Normally, RAID controllers can be fully configured through card BIOS before an operating system is booted, and after the operating system is booted, proprietary configuration utilities are available from the manufacturer of each controller, because the exact feature set of each controller may be specific to each manufacturer and product.
Unlike the network interface controllers for Ethernet, which can be usually be configured and serviced entirely through the common operating system paradigms like ifconfig in Unix, without a need for any third-party tools, each manufacturer of each RAID controller usually provides their own proprietary software tooling for each operating system that they deem to support, ensuring a vendor lock-in, and contributing to reliability issues.

For example, in FreeBSD, in order to access the configuration of Adaptec RAID controllers, users are required to enable Linux compatibility layer, and use the Linux tooling from Adaptec, potentially compromising the stability, reliability and security of their setup, especially when taking the long term view in mind.

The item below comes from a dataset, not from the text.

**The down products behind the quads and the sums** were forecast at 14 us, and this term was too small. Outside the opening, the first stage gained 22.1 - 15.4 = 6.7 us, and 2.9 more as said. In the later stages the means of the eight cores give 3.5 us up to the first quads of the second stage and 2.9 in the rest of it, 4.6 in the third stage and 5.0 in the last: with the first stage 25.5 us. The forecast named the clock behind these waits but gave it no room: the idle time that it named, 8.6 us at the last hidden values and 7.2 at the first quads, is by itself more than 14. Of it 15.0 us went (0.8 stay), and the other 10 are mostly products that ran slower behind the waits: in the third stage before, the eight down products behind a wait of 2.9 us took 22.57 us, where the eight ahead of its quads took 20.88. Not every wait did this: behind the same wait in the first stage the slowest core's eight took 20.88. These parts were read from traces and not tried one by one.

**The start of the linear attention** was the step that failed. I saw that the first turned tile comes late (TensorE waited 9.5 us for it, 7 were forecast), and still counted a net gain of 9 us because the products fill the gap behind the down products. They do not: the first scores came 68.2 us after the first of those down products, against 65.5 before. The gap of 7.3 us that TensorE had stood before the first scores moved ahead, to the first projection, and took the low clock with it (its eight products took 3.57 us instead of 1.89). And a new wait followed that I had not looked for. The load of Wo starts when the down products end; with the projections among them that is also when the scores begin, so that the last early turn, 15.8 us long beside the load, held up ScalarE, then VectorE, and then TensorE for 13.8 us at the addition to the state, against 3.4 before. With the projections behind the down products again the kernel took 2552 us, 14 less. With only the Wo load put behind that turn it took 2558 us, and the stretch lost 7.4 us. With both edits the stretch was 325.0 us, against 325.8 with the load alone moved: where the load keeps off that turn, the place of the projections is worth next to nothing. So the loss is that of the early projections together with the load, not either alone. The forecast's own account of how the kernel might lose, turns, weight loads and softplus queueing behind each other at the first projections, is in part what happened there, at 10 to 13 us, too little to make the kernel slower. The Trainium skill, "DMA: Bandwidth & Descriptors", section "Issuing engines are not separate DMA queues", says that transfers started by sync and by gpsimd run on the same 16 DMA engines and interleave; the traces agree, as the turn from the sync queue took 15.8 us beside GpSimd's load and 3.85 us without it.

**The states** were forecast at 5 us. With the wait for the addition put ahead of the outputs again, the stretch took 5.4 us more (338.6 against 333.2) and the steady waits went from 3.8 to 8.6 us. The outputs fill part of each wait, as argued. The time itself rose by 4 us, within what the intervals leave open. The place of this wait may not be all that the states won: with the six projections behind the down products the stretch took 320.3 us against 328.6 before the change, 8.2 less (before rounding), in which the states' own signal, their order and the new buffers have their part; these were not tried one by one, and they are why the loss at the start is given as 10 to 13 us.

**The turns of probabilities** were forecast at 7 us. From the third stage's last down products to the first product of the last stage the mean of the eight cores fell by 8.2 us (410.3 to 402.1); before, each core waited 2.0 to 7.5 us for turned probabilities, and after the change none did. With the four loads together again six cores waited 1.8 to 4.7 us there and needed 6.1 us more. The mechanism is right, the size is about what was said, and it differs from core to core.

However, this greatly depends on the controller, and whether appropriate hardware documentation is available in order to write a driver, and some controllers do have open-source versions of their configuration utilities, for example, mfiutil and mptutil is available for FreeBSD since FreeBSD 8.0 (2009), as well as mpsutil/mprutil since 2015, each supporting only their respective device drivers, this latter fact contributing to code bloat.

Some other operating systems have implemented their own generic frameworks for interfacing with any RAID controller, and provide tools for monitoring RAID volume status, as well as facilitation of drive identification through LED blinking, alarm management, hot spare disk designations and data scrubbing § RAID from within the operating system without having to reboot into card BIOS. For example, this was the approach taken by OpenBSD in 2005 with its bio(4) pseudo-device driver and the bioctl utility, which provide volume status, and allow LED/alarm/hotspare control, as well as the sensors (including the drive sensor) for health monitoring; this approach has subsequently been adopted and extended by NetBSD in 2007 as well.

With bioctl, the feature set is intentionally kept to a minimum, so that each controller can be supported by the tool in the same way; the initial configuration of the controller is meant to be performed through card BIOS, but after the initial configuration, all day-to-day monitoring and repair should be possible with unified and generic tools, which is what bioctl is set to accomplish.